Cootie. This is one I played as a kid. It's super-simple. Roll the dice. Obtain the corresponding bug part. Build your bug. Run around the house and play with the cootie bug afterwards. My kiddos have been playing this one for some time. They learned some pretty handy board game skills -- like taking turns and rolling a dice. (Dice-rolling, I learned, is counter-intuitive. If you need a six to win, why would you try to get a six by dropping it, instead of setting it on the right face? We used a cup to roll the dice for a while). Super-simple game, cool components.
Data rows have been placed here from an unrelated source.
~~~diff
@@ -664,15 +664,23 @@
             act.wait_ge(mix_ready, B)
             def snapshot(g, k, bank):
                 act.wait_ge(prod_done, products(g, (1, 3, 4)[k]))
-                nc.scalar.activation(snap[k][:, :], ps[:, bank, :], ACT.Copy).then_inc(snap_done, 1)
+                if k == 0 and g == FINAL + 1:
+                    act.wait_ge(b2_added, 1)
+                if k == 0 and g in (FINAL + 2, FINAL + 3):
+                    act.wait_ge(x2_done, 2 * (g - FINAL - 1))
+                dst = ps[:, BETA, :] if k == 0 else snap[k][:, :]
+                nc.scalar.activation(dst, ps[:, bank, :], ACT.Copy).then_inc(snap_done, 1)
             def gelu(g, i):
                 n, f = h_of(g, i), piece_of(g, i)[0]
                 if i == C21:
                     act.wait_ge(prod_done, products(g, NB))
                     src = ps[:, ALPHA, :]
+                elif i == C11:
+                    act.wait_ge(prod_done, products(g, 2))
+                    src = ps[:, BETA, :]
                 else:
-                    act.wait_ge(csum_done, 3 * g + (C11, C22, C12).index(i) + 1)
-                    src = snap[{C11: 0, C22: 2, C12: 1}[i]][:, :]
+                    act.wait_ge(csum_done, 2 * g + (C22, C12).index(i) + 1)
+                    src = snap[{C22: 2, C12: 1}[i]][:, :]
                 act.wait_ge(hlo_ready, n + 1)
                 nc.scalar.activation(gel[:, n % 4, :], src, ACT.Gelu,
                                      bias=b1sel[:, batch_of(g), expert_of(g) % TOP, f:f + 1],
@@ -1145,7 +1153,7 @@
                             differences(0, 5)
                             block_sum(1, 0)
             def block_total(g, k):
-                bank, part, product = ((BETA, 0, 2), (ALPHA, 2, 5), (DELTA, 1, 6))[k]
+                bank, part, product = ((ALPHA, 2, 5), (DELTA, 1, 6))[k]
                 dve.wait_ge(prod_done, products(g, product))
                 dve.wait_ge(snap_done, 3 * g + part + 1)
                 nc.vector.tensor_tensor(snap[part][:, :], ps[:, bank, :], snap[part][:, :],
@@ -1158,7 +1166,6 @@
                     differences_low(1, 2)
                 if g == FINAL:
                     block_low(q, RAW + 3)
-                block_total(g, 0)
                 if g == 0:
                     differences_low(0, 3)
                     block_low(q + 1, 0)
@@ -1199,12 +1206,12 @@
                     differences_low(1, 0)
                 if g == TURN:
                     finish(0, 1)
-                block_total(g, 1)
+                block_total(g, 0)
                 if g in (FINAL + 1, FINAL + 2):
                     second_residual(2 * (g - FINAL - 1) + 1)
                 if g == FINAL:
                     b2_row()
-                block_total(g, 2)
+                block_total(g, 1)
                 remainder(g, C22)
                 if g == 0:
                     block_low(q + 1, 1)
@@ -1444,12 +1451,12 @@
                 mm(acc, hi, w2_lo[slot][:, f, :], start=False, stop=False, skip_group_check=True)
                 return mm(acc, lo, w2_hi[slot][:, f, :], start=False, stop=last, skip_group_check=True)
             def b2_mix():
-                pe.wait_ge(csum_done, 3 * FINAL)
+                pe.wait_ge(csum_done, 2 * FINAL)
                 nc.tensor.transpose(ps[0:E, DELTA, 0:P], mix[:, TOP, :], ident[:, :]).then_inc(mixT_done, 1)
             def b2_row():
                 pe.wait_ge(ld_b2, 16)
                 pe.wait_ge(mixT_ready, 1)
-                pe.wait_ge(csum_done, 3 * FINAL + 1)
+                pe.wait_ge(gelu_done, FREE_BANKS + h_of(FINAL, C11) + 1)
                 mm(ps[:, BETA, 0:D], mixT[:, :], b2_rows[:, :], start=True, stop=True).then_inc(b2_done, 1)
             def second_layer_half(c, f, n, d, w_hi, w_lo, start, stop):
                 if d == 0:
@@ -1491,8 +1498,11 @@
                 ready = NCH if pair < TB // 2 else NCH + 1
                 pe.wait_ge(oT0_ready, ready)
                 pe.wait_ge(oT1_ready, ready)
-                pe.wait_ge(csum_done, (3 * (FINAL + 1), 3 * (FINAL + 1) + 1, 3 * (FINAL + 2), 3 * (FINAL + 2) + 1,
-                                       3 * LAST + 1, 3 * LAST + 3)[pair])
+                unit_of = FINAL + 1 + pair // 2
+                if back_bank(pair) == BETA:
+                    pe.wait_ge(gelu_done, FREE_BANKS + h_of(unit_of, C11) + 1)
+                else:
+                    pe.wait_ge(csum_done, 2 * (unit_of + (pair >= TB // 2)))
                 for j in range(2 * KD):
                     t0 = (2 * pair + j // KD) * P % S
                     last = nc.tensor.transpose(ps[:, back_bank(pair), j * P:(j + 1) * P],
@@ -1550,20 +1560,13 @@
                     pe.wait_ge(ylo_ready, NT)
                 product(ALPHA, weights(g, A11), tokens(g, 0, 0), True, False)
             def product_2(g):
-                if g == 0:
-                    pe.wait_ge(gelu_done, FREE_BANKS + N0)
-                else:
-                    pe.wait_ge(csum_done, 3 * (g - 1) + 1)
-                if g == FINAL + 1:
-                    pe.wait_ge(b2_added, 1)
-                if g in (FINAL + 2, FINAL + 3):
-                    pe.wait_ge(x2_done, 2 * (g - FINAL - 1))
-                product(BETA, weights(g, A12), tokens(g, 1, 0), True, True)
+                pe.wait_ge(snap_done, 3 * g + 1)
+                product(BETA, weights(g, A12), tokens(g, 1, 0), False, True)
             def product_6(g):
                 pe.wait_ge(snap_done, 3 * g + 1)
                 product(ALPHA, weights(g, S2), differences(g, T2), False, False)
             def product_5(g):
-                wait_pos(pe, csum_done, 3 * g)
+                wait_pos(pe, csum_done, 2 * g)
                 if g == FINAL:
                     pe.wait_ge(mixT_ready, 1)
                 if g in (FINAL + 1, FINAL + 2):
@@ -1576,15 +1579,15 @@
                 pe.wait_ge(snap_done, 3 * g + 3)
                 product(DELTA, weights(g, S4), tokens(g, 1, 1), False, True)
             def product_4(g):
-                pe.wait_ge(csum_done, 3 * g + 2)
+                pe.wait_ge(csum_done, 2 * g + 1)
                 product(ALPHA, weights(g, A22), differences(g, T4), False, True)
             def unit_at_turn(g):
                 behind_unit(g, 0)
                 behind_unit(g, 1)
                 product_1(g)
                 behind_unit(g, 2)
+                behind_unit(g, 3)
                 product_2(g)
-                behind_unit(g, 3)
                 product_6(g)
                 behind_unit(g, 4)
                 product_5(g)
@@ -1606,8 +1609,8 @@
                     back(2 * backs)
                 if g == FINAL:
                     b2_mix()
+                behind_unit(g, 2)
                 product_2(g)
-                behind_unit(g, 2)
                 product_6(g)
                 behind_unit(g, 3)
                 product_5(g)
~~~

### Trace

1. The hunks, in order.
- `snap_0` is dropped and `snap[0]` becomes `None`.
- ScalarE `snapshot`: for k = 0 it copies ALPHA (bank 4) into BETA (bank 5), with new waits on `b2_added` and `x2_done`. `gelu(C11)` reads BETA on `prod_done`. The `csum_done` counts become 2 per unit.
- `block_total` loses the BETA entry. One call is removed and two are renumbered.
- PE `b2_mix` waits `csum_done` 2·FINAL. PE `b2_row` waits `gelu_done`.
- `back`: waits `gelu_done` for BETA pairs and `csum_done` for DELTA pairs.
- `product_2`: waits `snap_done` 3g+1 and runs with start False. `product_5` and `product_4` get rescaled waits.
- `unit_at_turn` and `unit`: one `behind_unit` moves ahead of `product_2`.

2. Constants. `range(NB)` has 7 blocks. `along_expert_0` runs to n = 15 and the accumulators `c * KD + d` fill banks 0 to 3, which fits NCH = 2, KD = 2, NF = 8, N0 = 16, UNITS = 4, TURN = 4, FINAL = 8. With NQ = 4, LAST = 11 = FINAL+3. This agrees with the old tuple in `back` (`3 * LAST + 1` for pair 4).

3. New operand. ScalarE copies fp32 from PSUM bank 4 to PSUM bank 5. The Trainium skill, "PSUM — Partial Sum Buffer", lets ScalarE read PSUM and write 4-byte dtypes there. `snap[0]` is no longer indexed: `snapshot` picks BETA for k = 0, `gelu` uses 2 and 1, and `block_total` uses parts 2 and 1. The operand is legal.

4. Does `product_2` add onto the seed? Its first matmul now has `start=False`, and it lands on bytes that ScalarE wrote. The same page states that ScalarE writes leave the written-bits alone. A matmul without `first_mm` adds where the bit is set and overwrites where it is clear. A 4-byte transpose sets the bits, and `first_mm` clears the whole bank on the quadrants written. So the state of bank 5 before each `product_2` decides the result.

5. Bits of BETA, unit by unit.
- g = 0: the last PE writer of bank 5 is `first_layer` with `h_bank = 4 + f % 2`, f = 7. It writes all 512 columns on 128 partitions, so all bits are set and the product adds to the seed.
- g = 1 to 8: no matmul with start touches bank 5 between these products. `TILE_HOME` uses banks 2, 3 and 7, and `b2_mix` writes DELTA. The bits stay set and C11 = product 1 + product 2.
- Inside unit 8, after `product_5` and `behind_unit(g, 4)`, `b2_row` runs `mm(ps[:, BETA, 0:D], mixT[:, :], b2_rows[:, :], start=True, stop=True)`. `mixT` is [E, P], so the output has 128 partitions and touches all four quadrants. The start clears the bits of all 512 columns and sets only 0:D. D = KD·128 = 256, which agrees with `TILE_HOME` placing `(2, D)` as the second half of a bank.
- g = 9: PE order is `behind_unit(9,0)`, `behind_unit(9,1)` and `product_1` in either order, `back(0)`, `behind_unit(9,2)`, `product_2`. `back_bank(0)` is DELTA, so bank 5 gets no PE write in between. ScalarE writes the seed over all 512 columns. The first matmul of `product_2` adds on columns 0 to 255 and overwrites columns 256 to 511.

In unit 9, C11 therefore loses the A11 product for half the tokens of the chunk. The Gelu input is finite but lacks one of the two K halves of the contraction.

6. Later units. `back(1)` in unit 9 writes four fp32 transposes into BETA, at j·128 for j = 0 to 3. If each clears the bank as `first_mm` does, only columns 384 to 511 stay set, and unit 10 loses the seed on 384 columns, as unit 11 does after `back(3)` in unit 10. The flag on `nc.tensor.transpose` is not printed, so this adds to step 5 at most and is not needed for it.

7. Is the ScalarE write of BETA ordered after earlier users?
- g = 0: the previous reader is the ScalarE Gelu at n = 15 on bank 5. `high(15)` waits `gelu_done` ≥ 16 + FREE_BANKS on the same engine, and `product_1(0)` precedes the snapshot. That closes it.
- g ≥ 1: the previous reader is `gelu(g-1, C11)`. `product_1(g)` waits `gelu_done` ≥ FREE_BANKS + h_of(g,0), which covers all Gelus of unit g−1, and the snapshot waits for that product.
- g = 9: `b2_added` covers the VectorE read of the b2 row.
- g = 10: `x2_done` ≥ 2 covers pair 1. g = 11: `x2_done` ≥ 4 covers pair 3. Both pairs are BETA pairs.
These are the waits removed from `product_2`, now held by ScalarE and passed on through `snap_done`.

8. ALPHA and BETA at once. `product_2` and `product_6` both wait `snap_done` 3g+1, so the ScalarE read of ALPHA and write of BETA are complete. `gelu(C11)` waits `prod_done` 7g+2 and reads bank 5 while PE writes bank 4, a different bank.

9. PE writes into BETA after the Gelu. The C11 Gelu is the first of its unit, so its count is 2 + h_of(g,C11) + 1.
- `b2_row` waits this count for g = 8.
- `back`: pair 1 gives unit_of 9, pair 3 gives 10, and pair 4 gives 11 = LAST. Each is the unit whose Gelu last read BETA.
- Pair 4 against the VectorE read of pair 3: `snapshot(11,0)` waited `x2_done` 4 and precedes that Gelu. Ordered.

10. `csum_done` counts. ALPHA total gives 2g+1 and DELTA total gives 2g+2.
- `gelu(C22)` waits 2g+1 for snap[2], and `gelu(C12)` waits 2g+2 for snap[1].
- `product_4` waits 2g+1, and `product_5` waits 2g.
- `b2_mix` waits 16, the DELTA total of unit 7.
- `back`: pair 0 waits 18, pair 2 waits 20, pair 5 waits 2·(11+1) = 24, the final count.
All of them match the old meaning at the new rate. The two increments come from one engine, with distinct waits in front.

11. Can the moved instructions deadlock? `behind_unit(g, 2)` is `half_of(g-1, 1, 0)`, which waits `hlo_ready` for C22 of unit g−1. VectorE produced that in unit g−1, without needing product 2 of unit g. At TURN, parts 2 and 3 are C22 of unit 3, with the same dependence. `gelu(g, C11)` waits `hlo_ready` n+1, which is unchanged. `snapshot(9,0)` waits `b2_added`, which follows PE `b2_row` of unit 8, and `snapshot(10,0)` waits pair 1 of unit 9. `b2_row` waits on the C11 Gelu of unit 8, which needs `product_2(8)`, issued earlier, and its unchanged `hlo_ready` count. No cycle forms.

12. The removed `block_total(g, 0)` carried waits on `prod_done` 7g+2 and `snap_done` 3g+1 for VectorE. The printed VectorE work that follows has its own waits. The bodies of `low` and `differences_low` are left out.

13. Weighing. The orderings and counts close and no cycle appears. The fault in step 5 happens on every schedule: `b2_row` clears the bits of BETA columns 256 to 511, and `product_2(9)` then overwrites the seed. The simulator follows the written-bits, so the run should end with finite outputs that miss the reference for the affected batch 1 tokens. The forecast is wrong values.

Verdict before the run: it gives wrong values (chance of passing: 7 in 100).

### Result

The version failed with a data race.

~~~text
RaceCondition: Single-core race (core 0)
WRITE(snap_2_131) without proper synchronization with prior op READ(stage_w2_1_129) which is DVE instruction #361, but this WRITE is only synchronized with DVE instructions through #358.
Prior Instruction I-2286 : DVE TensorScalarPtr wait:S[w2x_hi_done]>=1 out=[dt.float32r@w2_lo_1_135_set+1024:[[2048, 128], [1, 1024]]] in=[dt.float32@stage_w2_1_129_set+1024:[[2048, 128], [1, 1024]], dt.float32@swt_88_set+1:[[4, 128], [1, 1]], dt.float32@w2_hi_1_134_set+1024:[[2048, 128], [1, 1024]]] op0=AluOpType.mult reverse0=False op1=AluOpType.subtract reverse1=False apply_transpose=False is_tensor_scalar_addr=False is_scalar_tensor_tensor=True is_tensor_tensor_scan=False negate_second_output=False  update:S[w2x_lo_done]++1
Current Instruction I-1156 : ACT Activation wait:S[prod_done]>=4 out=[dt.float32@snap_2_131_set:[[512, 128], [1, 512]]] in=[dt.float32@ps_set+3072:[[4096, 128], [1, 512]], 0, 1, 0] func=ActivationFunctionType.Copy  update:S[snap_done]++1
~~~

Candyland. Players draw a card on their turn and move to the next spaces the matches the color on the card. There are some special cards that transport the player to a particular spot, and some spaces that do good or bad things. The hardest part of this game is figuring out which direction is forward on the twisty, wiggly path cutting through abundant illustrations. But I think the illustrations are also a large part of why the children like the game.
Sequence for Kids. This is my favorite, and the reason I decided to write this post, because I'd never heard of it before. I thought it would take my kids some time to learn, because it's a more complicated game where playing actually requires strategy (Cootie and Candyland are completely random).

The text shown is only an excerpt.